Segment Start: RECORDS FOR THIS TASK

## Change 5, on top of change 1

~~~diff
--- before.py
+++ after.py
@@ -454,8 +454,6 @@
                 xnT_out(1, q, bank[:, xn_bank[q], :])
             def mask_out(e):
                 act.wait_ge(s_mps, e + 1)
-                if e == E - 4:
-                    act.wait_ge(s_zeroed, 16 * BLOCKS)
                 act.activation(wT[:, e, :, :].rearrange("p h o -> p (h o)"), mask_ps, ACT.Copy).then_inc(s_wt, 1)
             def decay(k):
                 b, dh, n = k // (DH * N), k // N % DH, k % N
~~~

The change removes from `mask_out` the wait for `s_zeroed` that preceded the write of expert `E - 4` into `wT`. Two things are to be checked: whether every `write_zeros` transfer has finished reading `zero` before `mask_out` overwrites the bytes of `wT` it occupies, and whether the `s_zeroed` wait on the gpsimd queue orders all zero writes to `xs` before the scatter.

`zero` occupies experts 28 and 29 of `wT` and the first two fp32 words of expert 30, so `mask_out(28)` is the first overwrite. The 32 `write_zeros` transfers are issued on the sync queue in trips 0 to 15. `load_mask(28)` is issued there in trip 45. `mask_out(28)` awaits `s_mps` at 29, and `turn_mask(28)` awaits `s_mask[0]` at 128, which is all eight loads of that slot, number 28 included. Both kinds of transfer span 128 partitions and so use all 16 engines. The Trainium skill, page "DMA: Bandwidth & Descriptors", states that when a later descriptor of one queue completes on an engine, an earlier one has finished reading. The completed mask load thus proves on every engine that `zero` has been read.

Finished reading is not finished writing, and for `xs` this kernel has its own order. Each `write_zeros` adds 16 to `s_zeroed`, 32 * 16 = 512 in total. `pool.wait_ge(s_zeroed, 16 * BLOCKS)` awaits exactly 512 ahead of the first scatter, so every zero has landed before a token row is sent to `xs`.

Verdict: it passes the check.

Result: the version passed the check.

Segment End: RECORDS FOR THIS TASK

(THE PROBLEM): Find and copy each line above that includes the string "occupies".

(RESULT OF THE TASK):
The change removes from `mask_out` the wait for `s_zeroed` that preceded the write of expert `E - 4` into `wT`. Two things are to be checked: whether every `write_zeros` transfer has finished reading `zero` before `mask_out` overwrites the bytes of `wT` it occupies, and whether the `s_zeroed` wait on the gpsimd queue orders all zero writes to `xs` before the scatter.
`zero` occupies experts 28 and 29 of `wT` and the first two fp32 words of expert 30, so `mask_out(28)` is the first overwrite. The 32 `write_zeros` transfers are issued on the sync queue in trips 0 to 15. `load_mask(28)` is issued there in trip 45. `mask_out(28)` awaits `s_mps` at 29, and `turn_mask(28)` awaits `s_mask[0]` at 128, which is all eight loads of that slot, number 28 included. Both kinds of transfer span 128 partitions and so use all 16 engines. The Trainium skill, page "DMA: Bandwidth & Descriptors", states that when a later descriptor of one queue completes on an engine, an earlier one has finished reading. The completed mask load thus proves on every engine that `zero` has been read.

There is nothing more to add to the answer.